Behind black bird-masks – by Mikael Vogel & Brian Williams

Brian Williams is an artist living in Columbus, Ohio, USA, and Mikael Vogel is a poet living in Berlin, Germany. They frequently collaborate on creative projects focusing on extinct and endangered animals, and will release an illustrated book of poetry in spring 2017.

This is their tribute to the extinct Hawaiian po’o-uli bird. 

Behind black bird-masks

The last three poʻo-uli
Within their three close home ranges (in ʻōhiʻa
Rain forest, on Maui), refusing to leave those, thus
Refusing to procreate in any way. Gone ex-
Tinct November 26, 2004

 

Hinter schwarzen Vogelmasken
Die drei letzten Poʻo-uli
In ihren drei nahen Revieren (in ʻŌhiʻa-
Regenwald, auf Maui), sich weigernd diese zu verlassen, so
Jede Fortzupflanzung verweigernd. Ausge-
Storben 26. November 2004

 

Poem by Mikael Vogel. Translated from German by Holden Silverfish

 

Some information on the po’o-uli

The po’o-uli was discovered in 1973 on the slopes of Haleakalā on the island of Maui. It was the first species of Hawaiian honeycreeper to be discovered since 1923. It was unlike other Hawaiian birds, belonging to an ancient lineage of Hawaiian honeycreepers. No other bird – living or fossil – has a structure similar to it.

By 1997, only three individuals were known to exist. In 2002, one of these, a female, was captured and taken to a male’s home range in an attempt to get them to breed. The female, however, had flown back to her own territory, which was 1.5 miles away, by the next day. There was also a ten-day expedition in 2004. The goal of this was to capture all three birds and bring them to a bird conservation centre on the island, in the hope they would produce offspring.
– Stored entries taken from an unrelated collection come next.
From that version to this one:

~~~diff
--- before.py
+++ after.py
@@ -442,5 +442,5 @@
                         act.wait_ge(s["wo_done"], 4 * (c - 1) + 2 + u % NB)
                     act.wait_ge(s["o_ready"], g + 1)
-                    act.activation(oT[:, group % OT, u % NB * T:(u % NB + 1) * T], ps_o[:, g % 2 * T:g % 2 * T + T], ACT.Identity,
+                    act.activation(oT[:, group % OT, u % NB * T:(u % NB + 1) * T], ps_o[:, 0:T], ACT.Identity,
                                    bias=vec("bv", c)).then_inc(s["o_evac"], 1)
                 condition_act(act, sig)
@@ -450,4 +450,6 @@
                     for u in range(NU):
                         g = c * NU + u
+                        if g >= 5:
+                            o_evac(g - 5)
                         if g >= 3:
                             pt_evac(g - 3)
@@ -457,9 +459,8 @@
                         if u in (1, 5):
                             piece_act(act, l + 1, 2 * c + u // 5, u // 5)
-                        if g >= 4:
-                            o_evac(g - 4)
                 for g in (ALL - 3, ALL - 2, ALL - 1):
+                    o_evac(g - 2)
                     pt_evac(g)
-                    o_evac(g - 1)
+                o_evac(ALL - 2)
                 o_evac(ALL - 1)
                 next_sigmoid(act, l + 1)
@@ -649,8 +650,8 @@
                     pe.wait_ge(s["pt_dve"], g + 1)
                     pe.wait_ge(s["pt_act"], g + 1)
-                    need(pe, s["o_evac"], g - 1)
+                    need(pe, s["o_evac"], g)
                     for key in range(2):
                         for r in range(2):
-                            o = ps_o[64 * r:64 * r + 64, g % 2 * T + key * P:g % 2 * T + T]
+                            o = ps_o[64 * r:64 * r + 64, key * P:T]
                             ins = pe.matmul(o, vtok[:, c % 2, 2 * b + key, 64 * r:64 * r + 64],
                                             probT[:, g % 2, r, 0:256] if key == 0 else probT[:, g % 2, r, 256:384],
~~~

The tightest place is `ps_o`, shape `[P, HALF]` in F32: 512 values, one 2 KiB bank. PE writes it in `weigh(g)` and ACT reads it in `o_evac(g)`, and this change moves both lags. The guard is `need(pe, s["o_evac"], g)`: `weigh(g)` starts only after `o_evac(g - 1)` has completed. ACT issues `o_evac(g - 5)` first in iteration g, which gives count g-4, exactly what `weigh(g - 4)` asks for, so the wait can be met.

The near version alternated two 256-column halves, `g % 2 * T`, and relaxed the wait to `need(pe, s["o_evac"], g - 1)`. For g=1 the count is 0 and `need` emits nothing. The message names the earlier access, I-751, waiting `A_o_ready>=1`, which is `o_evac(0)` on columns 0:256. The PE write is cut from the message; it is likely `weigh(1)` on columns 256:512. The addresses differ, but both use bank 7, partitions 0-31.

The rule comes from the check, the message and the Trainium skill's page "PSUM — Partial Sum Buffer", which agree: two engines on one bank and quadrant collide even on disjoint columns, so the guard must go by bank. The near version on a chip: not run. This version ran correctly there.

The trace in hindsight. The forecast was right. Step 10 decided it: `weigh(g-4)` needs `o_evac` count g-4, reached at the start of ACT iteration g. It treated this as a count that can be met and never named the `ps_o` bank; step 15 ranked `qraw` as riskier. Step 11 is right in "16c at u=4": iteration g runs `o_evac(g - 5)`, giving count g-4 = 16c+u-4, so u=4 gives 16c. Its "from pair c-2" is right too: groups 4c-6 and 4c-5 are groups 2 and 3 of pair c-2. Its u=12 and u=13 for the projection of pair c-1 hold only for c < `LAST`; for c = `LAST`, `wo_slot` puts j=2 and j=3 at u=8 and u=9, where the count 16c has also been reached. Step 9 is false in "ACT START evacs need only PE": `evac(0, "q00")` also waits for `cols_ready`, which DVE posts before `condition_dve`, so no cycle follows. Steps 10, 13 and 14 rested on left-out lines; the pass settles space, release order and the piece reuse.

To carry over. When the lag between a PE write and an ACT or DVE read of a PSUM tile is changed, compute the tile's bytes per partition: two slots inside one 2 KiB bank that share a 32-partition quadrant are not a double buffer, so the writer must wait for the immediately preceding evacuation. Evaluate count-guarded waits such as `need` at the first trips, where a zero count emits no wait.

On September 9, 2004, one of the remaining birds, a male, was captured and taken to the Maui Bird Conservation Centre in Olinda, in an attempt to breed the bird in captivity. However, biologists could not find a mate for the male before it died on November 26, 2004.

The decline of the po’o-uli was due to habitat loss, mosquito-borne diseases, predation by pigsratscats, and small Asian mongooses, and a decline in the native tree snails that the po’o-uli relied on for food.